The fork argument specifies whether to clone (fork = FALSE) or fork and clone (fork = TRUE). You often don’t need to specify fork and can just enjoy the default behaviour, which is governed by your permissions on the source repo. By default, fork = FALSE if you can push to the source repo and fork = TRUE if you cannot.

Here is what that might look like (note that we’re accepting the default behaviour for many arguments):

#> ℹ Defaulting to 'https' Git protocol
#> ✔ Setting `fork = TRUE`
#> ✔ Creating '/some/path/to/local/REPO/'
#> ✔ Forking 'OWNER/REPO'
#> ✔ Cloning repo from 'https://github.com/YOU/REPO.git' into '/some/path/to/local/REPO'
#> ✔ Setting active project to '/some/path/to/local/REPO'
#> ℹ Default branch is 'main'
#> ✔ Adding 'upstream' remote: 'https://github.com/OWNER/REPO.git'
#> ✔ Pulling changes from 'upstream/main'.
#> ✔ Setting remote tracking branch for local 'main' branch to 'upstream/main'
#> ✔ Setting active project to '<no active project>'

For an RStudio user, create_from_github(fork = TRUE) does all of this:

  • Forks the source repo on GitHub.
  • Clones your fork to a new local repo (and RStudio Project). This configures your fork as the origin remote.
  • Configures the source repo as the upstream remote.
  • Sets the upstream tracking branch for main (or whatever the default branch is) to upstream/main.
  • Opens a new RStudio instance in the new local repo (and RStudio Project).

31.3 Engage with the new repo

If you used usethis::create_from_github() or did fork and clone via Existing project, GitHub first, you are probably in an RStudio Project for this new repo.

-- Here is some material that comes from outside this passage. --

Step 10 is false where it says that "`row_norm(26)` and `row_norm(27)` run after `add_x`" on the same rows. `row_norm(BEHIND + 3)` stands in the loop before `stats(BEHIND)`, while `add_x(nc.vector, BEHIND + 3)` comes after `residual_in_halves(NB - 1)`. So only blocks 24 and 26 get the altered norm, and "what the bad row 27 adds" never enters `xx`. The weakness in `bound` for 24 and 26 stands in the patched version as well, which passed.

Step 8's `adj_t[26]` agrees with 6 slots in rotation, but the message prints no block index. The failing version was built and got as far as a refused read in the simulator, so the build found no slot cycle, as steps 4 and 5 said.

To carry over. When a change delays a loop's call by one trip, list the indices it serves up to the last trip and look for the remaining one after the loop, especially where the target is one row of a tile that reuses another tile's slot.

Regardless, get yourself into this project, whatever that means for you, using your usual method.

Explore the new repo in some suitable way. If it is a package, you could run the tests or check it. If it is a data analysis project, run a script or render an Rmd. Convince yourself that you have gotten the code.

You should now be in the perfect position to sync up with ongoing developments in the source repo and to propose new changes via a pull request from your fork.

Fork and clone, ideal setup.

You can use the commands below to review more of the nitty gritty Git details of your fork and clone setup:

  • Command line Git in a shell:
    • git remote -v
    • git remote show origin (or upstream)
    • git branch -vv
  • In R:
    • usethis::git_remotes()
    • usethis::git_sitrep()

In the shell, git remote -v should reveal that your remotes are configured like so:

origin    https://github.com/YOU/REPO.git (fetch)
origin    https://github.com/YOU/REPO.git (push)
upstream  https://github.com/OWNER/REPO.git (fetch)
upstream  https://github.com/OWNER/REPO.git (push)

Comparable info is available In R with usethis::git_remotes():

#> $origin
#> [1] "https://github.com/YOU/REPO.git"
#> $upstream
#> [1] "https://github.com/OWNER/repo.git"

In the shell, with the default branch checked out, git branch -vv should reveal that upstream/main is the upstream tracking branch:

~/some/repo/ % git branch -vv                   
* main 2739987 [upstream/main] Some commit message

All of this info about remotes and branches is also included in the rich information reported with usethis::git_sitrep().

31.4 Don’t mess with main

Here is some parting advice for how to work in a fork and clone and situation.

If you make any commits in your local repository, I strongly recommend that you work in a new branch, not main (or whatever the default branch is called).

I strongly recommend that you do not make commits to main of a repo you have forked. If you commit to main in a repo you don’t own, it creates a divergence between that branch’s history in the source repo and in your repo. Nothing but pain will come from this. (If you’ve already done this, we discuss how to fix the situation in Um, what if I did touch main?.)

When you treat main as read-only, it makes life much easier when you want to pull upstream work into your copy. The OWNER of REPO will also be happier to receive your pull request from a non-main branch.

For more detail, this Q&A on Stack Overflow is helpful: Why is it bad practice to commit to your fork’s master branch?.